● **What this task involves**
Scan the material below for every line with the string "modulate", and copy those lines.
=======
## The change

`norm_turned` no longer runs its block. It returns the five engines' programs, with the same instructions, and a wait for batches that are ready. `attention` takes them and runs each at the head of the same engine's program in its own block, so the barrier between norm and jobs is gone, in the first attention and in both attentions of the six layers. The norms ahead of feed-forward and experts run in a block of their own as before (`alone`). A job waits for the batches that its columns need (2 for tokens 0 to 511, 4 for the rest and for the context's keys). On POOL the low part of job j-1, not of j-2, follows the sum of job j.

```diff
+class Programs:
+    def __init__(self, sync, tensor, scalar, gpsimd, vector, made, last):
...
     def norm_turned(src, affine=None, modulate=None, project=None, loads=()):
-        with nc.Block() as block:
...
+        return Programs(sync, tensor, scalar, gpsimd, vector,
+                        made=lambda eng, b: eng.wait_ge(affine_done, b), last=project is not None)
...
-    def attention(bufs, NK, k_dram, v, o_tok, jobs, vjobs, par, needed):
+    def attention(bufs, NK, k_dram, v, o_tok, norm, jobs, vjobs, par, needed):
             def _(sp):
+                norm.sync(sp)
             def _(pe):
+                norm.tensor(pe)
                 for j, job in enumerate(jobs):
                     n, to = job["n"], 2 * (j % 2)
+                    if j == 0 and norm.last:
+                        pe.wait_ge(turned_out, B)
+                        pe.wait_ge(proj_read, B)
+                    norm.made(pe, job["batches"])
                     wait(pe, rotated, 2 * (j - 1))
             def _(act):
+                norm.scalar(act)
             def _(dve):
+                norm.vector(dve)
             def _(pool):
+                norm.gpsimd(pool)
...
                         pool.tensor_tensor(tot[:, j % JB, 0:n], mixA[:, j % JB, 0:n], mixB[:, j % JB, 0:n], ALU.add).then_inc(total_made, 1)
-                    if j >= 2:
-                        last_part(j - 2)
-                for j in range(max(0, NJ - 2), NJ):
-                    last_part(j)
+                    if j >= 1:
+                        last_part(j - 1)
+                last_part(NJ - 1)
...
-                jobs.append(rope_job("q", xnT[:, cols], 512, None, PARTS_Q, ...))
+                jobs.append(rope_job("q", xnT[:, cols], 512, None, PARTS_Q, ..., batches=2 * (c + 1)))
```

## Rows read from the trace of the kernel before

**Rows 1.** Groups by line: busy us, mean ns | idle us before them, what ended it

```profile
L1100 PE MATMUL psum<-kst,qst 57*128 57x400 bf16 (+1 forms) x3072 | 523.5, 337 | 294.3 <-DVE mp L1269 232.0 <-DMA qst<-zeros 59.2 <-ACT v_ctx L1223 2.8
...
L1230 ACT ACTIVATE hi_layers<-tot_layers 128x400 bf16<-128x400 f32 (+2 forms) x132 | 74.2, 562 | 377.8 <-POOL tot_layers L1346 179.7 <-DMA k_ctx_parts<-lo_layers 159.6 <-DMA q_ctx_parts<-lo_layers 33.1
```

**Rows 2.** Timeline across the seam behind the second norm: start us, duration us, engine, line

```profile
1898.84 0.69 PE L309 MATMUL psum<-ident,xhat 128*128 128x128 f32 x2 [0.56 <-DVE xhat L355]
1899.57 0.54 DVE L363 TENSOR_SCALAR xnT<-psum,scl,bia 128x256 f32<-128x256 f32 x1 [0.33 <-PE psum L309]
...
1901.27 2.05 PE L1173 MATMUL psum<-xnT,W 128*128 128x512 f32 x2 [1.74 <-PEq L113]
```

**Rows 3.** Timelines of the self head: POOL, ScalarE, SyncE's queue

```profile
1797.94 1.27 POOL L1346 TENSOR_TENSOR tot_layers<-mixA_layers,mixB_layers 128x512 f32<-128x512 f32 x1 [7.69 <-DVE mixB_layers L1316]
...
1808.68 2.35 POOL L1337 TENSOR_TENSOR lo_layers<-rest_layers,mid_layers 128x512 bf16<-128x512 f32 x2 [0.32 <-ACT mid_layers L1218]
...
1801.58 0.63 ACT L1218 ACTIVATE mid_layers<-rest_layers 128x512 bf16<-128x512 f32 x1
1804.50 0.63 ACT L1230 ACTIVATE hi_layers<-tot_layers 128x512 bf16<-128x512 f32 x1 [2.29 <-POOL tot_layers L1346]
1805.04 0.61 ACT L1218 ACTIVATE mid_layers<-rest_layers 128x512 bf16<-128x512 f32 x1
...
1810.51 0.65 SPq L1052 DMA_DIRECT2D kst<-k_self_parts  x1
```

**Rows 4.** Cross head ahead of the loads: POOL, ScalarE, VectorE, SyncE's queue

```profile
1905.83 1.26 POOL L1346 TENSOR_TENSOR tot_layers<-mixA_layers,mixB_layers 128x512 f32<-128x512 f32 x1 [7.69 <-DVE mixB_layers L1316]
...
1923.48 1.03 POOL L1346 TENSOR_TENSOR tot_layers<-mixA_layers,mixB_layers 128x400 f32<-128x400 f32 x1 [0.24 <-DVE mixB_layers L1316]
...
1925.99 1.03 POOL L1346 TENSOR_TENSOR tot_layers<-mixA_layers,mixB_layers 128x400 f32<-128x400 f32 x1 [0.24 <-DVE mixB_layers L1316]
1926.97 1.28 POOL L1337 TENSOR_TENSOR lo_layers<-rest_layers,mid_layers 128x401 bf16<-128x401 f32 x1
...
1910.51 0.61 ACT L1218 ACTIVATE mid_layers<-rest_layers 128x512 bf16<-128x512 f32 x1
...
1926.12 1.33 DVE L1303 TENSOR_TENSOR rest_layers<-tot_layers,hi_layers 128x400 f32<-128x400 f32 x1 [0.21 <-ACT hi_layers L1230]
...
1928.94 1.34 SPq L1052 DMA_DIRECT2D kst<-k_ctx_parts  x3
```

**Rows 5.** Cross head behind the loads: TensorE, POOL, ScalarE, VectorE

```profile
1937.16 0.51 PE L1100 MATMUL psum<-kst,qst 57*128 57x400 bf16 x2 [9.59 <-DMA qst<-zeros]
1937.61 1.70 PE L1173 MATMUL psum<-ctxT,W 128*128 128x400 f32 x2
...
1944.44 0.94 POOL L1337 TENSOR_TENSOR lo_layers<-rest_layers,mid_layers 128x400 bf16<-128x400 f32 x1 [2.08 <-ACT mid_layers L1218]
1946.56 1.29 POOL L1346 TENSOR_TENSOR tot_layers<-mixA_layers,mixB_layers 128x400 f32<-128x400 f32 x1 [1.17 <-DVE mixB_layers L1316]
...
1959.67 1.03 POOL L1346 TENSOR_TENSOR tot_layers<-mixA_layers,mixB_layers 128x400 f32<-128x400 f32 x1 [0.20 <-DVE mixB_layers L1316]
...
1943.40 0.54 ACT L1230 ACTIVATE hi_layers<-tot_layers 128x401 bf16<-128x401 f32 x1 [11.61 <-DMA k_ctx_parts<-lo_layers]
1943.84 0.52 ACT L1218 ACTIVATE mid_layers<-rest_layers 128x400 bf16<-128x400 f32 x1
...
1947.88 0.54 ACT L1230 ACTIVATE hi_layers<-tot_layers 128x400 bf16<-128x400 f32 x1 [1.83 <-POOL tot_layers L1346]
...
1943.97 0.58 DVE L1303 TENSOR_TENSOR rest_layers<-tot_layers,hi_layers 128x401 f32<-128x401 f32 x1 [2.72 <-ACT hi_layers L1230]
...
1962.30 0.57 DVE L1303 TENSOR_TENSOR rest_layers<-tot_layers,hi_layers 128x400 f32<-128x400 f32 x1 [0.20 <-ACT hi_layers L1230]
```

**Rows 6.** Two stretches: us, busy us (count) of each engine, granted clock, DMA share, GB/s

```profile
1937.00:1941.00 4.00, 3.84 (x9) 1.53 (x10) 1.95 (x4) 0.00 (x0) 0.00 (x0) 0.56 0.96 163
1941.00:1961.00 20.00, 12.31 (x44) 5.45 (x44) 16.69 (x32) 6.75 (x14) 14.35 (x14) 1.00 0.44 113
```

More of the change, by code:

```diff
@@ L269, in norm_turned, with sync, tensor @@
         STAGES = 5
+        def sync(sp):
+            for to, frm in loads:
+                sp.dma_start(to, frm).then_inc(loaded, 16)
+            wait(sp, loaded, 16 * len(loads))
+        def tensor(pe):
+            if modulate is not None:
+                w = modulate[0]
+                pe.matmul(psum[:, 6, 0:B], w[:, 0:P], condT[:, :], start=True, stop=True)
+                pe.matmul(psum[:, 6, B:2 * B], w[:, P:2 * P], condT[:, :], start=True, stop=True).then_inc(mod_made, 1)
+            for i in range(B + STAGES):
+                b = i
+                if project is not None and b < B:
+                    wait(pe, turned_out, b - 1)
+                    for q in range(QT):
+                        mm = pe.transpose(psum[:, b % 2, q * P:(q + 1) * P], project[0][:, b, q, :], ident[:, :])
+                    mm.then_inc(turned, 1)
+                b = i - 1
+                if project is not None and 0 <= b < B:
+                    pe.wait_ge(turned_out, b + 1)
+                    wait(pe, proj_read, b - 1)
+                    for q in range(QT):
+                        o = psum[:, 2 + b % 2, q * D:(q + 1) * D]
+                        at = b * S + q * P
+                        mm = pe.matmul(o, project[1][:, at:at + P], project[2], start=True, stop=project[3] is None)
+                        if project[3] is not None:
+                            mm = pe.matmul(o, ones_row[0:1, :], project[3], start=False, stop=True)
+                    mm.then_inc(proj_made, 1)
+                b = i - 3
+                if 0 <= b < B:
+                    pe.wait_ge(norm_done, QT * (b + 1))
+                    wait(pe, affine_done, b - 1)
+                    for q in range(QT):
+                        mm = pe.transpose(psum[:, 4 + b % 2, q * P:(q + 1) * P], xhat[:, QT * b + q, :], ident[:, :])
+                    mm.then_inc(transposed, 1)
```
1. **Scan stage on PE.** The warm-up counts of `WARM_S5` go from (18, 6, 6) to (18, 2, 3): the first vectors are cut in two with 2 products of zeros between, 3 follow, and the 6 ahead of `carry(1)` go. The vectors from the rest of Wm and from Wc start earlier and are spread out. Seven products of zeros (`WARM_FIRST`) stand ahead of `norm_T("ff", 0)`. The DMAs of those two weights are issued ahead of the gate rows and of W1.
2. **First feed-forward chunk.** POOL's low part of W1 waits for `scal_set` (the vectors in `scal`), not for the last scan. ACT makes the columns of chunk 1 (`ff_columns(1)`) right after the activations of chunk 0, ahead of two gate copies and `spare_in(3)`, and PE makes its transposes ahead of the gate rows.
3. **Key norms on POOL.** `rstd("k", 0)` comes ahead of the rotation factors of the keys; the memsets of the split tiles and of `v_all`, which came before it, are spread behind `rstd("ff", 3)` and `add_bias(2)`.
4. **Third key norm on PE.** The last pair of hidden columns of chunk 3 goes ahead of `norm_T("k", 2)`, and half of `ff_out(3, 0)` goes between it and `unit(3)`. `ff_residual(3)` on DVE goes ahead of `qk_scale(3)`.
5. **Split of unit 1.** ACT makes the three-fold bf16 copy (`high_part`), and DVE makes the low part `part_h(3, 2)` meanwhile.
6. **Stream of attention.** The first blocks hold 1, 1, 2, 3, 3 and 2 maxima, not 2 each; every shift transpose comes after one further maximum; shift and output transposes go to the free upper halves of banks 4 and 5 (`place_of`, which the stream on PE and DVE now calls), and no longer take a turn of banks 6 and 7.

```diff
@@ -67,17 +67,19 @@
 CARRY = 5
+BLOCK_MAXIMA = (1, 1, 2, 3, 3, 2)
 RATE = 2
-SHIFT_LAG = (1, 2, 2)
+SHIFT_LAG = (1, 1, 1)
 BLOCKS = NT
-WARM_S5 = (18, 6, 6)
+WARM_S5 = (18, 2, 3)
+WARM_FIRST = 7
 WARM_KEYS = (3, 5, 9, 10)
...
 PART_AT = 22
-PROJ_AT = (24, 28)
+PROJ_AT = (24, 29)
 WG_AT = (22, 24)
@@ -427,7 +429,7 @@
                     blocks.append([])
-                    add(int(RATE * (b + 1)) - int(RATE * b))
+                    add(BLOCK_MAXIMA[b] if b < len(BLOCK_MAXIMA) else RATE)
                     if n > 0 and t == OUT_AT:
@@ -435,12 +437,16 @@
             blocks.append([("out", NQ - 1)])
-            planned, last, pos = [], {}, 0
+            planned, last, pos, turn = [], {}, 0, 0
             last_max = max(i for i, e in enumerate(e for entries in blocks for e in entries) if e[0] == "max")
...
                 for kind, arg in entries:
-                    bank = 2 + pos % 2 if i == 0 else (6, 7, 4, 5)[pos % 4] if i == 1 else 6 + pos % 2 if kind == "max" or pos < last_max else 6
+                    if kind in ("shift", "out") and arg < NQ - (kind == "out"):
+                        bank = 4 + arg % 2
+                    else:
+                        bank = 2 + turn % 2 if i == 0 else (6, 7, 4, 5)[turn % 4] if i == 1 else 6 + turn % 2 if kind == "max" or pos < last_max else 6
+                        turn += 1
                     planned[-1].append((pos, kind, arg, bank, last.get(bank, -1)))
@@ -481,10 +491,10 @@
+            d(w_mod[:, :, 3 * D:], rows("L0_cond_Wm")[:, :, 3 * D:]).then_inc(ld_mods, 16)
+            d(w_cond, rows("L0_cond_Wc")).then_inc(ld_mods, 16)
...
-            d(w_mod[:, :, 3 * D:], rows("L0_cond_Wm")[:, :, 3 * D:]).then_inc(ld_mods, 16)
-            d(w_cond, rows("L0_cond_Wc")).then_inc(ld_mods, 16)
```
=======
● **Problem solution**
     def norm_turned(src, affine=None, modulate=None, project=None, loads=()):
+            if modulate is not None:
+                w = modulate[0]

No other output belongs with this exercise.